The customer journey in a diagnostic service is operation-heavy, with multiple stakeholders and touchpoints involved. In the case of Redcliffe Labs, they have 17-18 stakeholders across the journey - from acquiring a customer, appointment booking, allocating delivery person, and collecting samples to the delivery of the diagnostic report. And they have multiple customer booking channels like one-click online booking, calls, and Whatsapp.
To optimize decisions and drive operations with razor-sharp efficiency, stakeholders at each touchpoint need access to relevant insights for their specific roles.
During the initial days, the data generated was only a mere quarter of the magnitude it has reached today. They used PostgreSQL as a single data source, with every stakeholder having access to the entire data and being able to make data-driven decisions.
However, as Redcliffe Labs expanded to multiple cities, the volume of data and the number of data sources increased, causing gaps in data and insights and creating a need to merge all the data for impactful and comprehensive insights. Today, around 200-250 datasets are updated for every booking.
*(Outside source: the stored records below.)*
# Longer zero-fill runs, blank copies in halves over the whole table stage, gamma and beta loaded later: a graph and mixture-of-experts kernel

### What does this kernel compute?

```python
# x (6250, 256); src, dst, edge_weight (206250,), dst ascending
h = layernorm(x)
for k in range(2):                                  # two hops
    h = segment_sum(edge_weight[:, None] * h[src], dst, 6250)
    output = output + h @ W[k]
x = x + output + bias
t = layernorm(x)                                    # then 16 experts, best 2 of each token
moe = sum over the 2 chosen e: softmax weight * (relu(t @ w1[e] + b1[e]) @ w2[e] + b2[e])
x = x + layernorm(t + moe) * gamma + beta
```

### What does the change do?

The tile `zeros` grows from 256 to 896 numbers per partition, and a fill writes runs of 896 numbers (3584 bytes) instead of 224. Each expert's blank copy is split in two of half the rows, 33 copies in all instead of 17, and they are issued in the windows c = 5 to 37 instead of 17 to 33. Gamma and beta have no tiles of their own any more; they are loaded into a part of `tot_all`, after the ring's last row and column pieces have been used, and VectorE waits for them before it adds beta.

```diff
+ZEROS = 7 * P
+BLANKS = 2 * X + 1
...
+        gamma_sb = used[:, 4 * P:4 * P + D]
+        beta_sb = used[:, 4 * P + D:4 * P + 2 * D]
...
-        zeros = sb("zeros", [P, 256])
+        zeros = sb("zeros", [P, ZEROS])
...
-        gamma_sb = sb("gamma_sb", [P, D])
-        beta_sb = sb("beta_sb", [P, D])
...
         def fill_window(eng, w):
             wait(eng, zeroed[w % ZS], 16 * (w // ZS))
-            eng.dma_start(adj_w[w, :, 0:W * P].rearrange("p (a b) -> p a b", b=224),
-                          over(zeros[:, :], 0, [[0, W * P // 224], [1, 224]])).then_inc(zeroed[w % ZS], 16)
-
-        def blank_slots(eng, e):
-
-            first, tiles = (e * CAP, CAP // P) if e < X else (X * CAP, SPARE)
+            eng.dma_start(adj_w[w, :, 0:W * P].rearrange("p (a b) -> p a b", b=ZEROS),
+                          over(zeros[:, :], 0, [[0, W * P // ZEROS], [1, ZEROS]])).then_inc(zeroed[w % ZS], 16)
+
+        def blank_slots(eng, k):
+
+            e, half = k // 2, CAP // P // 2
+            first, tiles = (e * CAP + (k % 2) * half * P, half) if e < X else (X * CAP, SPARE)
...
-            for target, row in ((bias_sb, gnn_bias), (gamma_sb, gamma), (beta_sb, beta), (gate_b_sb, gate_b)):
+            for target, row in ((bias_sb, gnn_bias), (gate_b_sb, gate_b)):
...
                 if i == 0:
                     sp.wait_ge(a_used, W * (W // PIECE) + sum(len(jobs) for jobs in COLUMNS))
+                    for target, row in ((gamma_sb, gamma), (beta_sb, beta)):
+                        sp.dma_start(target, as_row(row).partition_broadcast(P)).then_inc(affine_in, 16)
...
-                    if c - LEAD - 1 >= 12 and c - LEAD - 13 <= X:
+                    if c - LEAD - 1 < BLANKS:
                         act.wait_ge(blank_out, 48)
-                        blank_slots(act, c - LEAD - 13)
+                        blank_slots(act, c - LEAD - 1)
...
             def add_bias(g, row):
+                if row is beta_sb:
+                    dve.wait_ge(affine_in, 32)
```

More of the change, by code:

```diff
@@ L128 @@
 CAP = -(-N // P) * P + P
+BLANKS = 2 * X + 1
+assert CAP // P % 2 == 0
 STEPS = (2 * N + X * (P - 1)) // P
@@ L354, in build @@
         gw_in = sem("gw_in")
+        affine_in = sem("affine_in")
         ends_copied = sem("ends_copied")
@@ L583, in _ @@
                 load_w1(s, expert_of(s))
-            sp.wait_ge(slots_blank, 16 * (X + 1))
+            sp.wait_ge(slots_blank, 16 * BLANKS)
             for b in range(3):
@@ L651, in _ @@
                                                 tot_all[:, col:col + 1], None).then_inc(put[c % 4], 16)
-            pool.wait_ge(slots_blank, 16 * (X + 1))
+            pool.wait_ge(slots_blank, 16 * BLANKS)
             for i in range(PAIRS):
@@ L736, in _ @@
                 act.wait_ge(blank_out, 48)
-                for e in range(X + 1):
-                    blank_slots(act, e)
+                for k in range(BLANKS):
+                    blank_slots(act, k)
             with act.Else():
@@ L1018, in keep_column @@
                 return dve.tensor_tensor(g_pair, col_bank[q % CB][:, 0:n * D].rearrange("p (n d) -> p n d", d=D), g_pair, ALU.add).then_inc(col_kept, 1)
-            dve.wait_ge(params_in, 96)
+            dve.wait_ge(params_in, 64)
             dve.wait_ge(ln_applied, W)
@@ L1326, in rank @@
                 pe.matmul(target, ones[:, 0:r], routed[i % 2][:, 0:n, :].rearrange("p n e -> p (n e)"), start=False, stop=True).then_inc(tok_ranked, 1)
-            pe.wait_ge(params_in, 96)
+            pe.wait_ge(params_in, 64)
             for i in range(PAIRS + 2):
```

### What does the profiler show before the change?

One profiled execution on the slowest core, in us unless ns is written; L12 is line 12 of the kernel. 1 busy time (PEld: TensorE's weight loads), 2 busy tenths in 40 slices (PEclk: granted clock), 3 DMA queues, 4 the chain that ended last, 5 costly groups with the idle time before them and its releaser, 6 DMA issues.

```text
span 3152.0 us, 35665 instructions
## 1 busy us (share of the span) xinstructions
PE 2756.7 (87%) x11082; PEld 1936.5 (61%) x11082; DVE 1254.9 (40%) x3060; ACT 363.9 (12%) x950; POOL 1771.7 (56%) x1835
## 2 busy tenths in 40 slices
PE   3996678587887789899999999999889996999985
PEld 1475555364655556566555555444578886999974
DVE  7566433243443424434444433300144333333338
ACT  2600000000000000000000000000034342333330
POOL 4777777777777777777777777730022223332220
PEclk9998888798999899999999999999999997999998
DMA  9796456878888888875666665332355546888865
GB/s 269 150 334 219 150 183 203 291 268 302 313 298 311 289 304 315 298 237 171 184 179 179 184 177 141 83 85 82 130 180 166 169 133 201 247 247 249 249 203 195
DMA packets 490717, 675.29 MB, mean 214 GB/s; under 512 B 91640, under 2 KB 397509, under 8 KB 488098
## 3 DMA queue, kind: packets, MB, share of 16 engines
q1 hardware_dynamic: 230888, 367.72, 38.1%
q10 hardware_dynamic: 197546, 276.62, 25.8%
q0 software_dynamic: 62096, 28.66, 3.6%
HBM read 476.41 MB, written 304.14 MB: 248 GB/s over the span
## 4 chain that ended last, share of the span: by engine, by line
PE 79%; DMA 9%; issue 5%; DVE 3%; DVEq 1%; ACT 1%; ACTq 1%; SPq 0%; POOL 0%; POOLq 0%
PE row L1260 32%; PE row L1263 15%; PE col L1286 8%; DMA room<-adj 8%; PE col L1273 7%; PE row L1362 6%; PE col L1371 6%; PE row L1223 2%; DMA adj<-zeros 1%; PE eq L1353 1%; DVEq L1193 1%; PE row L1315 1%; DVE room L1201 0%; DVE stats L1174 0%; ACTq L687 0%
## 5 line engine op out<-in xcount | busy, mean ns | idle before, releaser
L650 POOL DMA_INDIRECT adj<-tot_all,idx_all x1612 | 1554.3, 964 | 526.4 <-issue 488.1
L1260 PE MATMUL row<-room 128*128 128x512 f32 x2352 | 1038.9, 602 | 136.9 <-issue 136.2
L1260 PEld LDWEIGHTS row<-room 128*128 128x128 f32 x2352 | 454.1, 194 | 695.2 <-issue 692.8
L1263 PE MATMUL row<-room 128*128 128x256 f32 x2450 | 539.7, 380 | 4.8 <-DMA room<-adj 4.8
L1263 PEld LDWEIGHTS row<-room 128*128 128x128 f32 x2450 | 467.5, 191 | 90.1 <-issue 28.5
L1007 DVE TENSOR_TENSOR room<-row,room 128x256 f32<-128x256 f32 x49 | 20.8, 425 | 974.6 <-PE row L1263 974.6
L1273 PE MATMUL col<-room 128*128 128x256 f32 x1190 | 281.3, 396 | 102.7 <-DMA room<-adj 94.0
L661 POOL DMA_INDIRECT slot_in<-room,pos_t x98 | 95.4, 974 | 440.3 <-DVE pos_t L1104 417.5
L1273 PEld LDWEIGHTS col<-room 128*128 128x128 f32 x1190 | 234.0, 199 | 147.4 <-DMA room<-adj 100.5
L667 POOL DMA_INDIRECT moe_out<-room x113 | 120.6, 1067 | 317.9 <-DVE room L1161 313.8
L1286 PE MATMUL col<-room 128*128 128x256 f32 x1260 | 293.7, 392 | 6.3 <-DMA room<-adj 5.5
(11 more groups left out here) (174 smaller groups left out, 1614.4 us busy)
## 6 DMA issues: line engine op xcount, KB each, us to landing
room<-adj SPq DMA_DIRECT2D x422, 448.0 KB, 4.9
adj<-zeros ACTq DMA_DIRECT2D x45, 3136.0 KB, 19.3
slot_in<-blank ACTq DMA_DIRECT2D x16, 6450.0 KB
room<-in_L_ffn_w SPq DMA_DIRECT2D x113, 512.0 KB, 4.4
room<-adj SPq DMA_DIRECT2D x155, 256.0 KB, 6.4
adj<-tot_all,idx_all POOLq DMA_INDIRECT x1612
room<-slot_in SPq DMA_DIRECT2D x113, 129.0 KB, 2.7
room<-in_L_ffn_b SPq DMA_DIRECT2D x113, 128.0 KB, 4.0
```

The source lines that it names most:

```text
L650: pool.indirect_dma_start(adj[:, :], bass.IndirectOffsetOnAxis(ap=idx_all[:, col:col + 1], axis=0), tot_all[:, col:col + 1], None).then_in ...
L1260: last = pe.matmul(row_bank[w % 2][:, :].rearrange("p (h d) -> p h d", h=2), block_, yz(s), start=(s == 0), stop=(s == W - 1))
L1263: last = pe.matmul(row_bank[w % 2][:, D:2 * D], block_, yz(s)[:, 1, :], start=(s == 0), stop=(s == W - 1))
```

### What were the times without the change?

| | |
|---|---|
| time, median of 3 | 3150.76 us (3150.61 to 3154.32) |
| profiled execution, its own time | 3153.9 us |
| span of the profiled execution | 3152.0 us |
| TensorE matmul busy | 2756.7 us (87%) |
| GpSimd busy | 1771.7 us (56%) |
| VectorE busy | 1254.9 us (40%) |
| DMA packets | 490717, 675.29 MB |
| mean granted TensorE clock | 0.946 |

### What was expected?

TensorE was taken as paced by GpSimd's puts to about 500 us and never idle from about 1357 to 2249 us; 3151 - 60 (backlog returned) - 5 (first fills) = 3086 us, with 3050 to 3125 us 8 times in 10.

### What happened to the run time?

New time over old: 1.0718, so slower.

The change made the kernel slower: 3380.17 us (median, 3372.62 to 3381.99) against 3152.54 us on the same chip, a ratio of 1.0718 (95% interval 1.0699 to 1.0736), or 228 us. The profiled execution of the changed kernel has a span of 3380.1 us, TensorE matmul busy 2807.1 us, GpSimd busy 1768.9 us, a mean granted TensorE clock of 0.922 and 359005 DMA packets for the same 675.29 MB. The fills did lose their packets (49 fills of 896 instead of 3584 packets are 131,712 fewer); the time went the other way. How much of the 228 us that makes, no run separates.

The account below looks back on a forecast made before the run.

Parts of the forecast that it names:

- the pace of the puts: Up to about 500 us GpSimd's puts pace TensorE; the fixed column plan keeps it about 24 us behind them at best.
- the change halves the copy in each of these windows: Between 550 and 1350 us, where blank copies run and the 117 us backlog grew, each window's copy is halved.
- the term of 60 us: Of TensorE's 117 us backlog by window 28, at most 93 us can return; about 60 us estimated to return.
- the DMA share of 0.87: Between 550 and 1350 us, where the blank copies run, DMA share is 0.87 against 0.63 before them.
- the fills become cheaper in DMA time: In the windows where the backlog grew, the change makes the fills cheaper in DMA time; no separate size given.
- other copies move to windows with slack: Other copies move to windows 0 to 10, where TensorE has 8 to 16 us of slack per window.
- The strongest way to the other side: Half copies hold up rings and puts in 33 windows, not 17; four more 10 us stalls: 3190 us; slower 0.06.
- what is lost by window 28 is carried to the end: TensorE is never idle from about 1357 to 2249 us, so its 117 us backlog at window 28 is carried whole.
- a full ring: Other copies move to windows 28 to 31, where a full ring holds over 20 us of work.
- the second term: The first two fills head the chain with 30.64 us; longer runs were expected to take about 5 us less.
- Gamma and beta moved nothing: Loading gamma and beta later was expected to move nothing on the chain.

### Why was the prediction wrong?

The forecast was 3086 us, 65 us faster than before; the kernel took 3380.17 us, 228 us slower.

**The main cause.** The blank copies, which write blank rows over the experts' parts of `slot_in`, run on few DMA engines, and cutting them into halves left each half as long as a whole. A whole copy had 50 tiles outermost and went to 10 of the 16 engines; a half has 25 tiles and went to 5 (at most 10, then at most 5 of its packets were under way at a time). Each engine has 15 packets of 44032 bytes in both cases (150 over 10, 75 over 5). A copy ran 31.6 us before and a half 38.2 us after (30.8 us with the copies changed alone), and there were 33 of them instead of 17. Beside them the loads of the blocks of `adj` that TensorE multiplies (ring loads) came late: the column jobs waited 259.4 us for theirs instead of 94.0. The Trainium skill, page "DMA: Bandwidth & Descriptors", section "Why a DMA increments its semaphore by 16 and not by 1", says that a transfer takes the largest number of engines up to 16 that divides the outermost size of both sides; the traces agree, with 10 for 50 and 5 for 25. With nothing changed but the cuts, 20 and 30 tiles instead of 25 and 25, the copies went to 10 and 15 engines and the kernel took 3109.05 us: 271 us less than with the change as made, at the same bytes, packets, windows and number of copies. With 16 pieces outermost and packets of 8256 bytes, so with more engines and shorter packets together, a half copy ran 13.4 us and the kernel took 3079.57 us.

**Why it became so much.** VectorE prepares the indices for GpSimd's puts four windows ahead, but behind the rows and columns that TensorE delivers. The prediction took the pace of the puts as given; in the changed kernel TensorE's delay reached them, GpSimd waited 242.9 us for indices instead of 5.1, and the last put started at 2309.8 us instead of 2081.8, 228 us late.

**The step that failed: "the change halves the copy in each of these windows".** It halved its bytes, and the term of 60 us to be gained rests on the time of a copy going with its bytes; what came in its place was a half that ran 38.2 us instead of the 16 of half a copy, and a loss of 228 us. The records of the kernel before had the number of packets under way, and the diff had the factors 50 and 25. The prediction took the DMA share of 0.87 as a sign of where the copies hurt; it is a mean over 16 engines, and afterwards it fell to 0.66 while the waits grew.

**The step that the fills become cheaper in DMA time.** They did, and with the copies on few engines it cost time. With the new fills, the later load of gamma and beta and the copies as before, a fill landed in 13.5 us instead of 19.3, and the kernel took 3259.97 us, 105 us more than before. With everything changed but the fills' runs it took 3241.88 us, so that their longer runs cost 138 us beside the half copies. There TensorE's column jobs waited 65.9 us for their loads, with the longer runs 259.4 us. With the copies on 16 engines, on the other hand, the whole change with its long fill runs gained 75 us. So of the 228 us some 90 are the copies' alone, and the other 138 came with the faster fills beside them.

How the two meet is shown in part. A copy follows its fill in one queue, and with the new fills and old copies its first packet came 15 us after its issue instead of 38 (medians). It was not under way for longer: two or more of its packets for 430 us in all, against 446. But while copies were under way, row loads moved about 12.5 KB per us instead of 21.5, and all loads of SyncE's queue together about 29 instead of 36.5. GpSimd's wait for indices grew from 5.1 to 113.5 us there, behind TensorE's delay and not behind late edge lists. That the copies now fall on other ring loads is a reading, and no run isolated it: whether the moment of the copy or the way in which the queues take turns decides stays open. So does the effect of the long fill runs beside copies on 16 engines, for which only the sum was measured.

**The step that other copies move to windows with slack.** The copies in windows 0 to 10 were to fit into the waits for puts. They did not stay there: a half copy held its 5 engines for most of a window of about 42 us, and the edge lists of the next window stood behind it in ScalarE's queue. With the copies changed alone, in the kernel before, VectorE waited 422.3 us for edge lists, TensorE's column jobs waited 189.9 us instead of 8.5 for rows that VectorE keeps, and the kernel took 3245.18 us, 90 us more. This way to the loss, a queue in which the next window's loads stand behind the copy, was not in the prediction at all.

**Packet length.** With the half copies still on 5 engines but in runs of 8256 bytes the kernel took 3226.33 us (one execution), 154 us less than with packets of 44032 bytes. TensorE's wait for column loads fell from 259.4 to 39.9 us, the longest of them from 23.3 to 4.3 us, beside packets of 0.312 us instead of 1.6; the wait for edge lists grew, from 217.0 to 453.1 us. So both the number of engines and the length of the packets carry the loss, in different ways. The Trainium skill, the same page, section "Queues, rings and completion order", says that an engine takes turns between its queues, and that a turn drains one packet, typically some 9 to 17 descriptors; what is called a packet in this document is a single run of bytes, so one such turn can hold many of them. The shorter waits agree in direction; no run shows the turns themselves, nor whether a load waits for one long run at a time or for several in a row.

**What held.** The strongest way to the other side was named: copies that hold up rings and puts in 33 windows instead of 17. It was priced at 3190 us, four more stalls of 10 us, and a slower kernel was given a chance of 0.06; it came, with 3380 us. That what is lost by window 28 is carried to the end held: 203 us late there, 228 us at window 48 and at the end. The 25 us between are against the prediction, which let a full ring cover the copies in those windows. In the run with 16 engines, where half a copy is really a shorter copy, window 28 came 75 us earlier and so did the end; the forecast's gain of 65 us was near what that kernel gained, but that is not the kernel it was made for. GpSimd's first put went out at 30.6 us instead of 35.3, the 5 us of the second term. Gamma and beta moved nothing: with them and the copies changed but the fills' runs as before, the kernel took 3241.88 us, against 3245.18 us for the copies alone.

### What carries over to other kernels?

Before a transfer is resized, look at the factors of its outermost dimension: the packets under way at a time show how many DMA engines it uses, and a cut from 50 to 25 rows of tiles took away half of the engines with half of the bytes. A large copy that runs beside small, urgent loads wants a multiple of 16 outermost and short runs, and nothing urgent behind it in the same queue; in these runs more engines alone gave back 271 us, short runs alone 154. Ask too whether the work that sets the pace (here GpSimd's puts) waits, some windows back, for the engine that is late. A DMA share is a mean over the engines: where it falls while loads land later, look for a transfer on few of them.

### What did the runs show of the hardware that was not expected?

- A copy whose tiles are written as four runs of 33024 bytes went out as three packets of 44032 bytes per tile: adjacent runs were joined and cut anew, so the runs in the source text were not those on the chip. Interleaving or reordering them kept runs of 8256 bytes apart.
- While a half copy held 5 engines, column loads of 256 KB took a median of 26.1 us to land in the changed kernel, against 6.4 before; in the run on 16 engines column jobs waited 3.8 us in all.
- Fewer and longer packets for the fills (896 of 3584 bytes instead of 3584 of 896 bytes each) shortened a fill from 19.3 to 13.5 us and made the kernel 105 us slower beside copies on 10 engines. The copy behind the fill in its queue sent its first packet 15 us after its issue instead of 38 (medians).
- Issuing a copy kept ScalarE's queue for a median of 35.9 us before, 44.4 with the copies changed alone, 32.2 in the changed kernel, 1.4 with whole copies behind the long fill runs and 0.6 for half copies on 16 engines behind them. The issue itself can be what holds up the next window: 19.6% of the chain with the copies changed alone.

Additionally, the wide accessibility of data within each business process posed a security risk, as sensitive information was vulnerable, creating a need to build a limited view for each stakeholder.
To overcome these challenges, Prabhat and his team decided to adopt a modern data stack with Snowflake as the data warehouse. The next step was to move all data from its various sources and tools into Snowflake.
Initially, they attempted to replicate data using a Kafka cluster; however, it proved to be a resource-intensive and time-consuming process that drained valuable engineering hours and crippled efficiency. Recognizing the need for a more efficient solution, Prabhat started looking for a plug-and-play solution to automate data replication and unlock near-real-time insights for all stakeholders.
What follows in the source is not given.